Eva has no idea what to do with her acquired' memories. They visit her to the point of distraction. When Sam hands her a yellow and black cloth sports badge that he won playing volleyball, for a fleeting instant she thinks he is handing her the yellow Star of David. But she has no personal experience of Nazi Germany and the edict that forced Jews to wear this symbol. The remembered' scenes that constantly replay in her imagination impose a false sense of responsibility on Eva for she cannot act to rectify any of the injustices. The Nazi regime is gone, the world has moved on. Eva is left to cope with memory, guilt and an inability to bring resolution. Her life has become a daily struggle without a way to give vent to her outrage. At times, she thinks that if her father would just move on, perhaps he would let go of the memories, which would, in turn, cease disrupting her life. But Izzy doesn't know how to move on and Eva doesn't realize that she herself is trapped by the same thing. Betrayed by a lover, she desperately clings to the past, believing that only when she finds and apprehends a logical rationale for the treachery will she be able to move forward. She operates on the mistaken assumption that an explanation exists for wrongdoing and that the uncovering of it will release both her and her father from the unproductive and painful questioning that has trapped them for years.
There are two strengths in this novel: the character of Izzy, and the character of the retirement community in Florida. Izzy is a man with whom a reader can readily sympathize, made thoroughly human by being amusing as well as burdened. By sprinkling the text with Yiddish, such a wonderfully evocative language, even if the Jewish culture might not be familiar, the reader gets a bird's eye view of Izzy's world.
The other characters in the book are not well rounded, however, reading more like sketches. The daughter, Eva, is self-absorbed, and because she is so narrowly rendered, it is difficult to believe her in those moments when she suddenly expresses compassion for her father. The reader doesn't really get to know the grandson, but is asked to believe at the end of the story that he suddenly possesses a remarkable maturity. Holz needed to spend more time giving these characters the depth that she clearly wanted them to have.

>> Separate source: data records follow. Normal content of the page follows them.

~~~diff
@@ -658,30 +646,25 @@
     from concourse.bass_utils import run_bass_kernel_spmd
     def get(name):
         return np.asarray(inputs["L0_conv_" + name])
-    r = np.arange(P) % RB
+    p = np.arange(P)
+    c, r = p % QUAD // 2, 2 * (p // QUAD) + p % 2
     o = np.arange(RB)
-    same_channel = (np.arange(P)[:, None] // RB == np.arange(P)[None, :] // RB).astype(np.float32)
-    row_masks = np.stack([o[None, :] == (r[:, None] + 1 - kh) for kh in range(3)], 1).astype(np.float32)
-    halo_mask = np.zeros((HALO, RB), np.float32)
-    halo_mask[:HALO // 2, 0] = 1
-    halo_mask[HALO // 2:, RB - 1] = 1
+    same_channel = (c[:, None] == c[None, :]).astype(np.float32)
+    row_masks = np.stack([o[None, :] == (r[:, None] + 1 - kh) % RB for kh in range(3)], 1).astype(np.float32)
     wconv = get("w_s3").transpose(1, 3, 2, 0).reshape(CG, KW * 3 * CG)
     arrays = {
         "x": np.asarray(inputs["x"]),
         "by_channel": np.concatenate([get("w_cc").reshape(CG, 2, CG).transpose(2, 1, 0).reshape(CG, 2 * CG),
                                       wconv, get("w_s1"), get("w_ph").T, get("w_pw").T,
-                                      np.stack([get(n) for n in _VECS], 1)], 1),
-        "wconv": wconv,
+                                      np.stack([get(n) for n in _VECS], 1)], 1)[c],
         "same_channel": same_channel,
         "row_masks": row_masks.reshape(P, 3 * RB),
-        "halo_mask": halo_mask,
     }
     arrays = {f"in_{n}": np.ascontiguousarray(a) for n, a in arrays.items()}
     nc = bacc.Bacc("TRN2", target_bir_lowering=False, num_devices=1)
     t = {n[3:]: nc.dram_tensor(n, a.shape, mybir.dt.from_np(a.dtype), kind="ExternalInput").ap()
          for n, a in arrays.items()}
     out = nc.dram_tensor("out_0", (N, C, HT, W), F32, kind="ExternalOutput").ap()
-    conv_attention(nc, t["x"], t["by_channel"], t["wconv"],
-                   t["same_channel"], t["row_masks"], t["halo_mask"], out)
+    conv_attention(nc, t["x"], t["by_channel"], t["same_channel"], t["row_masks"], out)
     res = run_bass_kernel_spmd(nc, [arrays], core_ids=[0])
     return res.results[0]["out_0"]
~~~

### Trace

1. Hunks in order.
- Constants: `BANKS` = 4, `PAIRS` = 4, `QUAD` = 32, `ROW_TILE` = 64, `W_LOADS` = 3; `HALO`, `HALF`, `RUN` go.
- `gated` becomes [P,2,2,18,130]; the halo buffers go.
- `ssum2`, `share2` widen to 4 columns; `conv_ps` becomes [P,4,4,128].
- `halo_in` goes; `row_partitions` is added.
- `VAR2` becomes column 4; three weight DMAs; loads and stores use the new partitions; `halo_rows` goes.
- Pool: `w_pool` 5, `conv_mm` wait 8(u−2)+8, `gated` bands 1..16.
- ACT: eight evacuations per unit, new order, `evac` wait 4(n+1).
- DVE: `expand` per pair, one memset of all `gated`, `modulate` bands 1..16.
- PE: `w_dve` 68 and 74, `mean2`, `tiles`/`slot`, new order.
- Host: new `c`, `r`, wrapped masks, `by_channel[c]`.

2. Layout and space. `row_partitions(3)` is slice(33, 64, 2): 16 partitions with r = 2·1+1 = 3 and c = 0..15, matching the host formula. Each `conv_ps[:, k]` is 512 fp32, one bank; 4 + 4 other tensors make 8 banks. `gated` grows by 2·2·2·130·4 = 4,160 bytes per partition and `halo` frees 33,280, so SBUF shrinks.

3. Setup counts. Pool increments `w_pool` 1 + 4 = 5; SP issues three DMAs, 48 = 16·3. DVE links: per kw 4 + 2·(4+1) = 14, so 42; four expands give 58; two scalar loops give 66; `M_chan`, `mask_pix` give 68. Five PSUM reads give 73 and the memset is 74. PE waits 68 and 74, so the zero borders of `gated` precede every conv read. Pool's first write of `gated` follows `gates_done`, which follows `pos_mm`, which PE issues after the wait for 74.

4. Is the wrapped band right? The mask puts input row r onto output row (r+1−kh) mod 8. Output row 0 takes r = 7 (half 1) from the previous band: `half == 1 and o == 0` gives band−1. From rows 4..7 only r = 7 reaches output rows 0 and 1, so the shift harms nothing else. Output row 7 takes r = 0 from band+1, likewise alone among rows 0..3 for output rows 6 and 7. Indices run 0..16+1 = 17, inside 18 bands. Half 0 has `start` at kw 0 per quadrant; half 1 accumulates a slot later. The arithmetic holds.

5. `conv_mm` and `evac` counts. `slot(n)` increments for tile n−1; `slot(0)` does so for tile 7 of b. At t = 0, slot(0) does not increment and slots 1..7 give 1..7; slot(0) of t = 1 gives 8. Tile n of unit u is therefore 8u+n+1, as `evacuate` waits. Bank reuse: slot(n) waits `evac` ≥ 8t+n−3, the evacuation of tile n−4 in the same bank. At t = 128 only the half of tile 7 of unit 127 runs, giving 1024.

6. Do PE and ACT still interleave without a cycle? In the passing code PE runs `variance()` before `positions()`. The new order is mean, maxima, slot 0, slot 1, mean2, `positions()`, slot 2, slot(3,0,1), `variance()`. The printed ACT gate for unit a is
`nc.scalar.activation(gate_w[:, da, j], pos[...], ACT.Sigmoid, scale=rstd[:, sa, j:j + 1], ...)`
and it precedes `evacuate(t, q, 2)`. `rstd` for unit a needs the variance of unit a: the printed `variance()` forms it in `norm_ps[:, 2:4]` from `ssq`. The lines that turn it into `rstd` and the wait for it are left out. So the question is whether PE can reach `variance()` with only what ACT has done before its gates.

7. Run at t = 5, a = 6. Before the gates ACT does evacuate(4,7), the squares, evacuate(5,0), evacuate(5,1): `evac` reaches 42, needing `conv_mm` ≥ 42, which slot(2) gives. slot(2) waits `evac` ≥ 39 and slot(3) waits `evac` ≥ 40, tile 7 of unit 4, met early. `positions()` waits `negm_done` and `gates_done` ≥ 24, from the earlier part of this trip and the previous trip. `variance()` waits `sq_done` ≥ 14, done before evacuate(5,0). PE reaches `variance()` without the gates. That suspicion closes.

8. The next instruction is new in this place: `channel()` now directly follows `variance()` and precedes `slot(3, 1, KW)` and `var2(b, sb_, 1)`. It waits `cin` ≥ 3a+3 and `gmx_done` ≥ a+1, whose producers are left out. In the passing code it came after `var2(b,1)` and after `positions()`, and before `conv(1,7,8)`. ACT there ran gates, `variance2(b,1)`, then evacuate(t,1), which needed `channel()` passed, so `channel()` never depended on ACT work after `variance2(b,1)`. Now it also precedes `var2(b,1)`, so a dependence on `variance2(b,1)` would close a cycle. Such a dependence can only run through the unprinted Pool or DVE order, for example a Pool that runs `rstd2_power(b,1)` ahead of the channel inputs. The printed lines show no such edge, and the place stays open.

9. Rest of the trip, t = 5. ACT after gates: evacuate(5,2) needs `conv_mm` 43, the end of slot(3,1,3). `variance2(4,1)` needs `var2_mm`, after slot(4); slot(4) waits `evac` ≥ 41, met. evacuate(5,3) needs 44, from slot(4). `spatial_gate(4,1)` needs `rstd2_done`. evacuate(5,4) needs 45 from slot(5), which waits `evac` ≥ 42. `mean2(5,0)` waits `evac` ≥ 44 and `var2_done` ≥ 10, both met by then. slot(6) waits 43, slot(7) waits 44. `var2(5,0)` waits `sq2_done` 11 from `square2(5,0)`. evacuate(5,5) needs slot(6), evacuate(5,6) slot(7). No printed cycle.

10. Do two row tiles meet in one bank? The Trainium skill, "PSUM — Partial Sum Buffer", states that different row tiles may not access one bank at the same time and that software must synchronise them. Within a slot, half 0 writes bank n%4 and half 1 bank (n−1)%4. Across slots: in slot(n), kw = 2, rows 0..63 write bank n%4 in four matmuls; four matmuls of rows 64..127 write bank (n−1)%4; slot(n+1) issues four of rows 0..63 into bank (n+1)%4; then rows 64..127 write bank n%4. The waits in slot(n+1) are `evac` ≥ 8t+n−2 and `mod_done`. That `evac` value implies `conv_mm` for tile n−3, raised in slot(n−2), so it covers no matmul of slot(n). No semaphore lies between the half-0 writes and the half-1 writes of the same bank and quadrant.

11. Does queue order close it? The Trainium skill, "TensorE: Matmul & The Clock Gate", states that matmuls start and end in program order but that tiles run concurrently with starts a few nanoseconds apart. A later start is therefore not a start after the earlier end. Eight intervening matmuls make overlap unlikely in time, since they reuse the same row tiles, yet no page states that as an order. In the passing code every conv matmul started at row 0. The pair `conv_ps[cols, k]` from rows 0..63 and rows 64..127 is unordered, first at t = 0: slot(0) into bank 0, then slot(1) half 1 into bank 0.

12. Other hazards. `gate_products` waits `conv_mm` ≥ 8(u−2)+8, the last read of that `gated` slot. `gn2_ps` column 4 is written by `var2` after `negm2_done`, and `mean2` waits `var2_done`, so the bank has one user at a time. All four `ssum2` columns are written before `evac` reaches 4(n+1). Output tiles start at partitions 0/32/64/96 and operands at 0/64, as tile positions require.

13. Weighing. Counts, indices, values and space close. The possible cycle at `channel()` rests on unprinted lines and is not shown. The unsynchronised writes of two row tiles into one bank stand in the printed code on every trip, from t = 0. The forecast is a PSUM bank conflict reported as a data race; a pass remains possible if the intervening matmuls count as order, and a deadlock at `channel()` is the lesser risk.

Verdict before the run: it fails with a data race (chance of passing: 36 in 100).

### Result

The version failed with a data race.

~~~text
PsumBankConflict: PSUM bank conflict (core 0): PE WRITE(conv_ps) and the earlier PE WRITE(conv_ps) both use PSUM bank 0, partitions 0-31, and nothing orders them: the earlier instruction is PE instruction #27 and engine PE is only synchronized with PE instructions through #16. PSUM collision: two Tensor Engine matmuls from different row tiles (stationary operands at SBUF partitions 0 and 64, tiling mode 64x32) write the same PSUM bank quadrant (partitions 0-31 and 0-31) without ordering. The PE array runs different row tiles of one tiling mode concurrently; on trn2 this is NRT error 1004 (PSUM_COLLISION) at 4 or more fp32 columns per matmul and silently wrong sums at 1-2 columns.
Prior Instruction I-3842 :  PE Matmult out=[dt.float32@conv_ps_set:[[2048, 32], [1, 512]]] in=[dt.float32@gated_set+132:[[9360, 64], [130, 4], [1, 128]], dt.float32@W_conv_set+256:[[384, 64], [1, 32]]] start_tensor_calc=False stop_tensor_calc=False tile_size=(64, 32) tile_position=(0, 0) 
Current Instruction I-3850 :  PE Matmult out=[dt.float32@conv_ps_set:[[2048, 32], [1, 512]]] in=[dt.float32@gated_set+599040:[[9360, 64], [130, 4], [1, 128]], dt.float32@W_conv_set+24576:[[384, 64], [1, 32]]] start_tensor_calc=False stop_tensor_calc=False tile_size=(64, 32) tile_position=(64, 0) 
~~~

The Florida retirement community is wonderfully described in all its harrowing detail, with its intractable homogeneity, the spare rooms, the numbing boredom that is supposed to be the reward for a life of frugality and hard work, the utterly soulless artificiality of the entire neighbourhood.
Finally, I question Holz's choice of vehicle to examine this serious subject. The backdrop to the story is a murder and later, a suggestion that a party to the murder gets away without detection. The characters of the individuals implicated in the murder is distracting and steers the novel towards genre writing. It would have sufficed to have the death occur as a result of an accident or a sudden heart attack. While Holz can be quite good at capturing a quality through comparison, overuse eventually dulled the impact. This type of writing is the very thing Barbara Gowdy addressed earlier this year when she argued in favour of making language serve the story and not the habit of indulgence. Her criticism was a good reminder to everyone who writes and edits to revisit the toolbox of fundamental skills from time to time.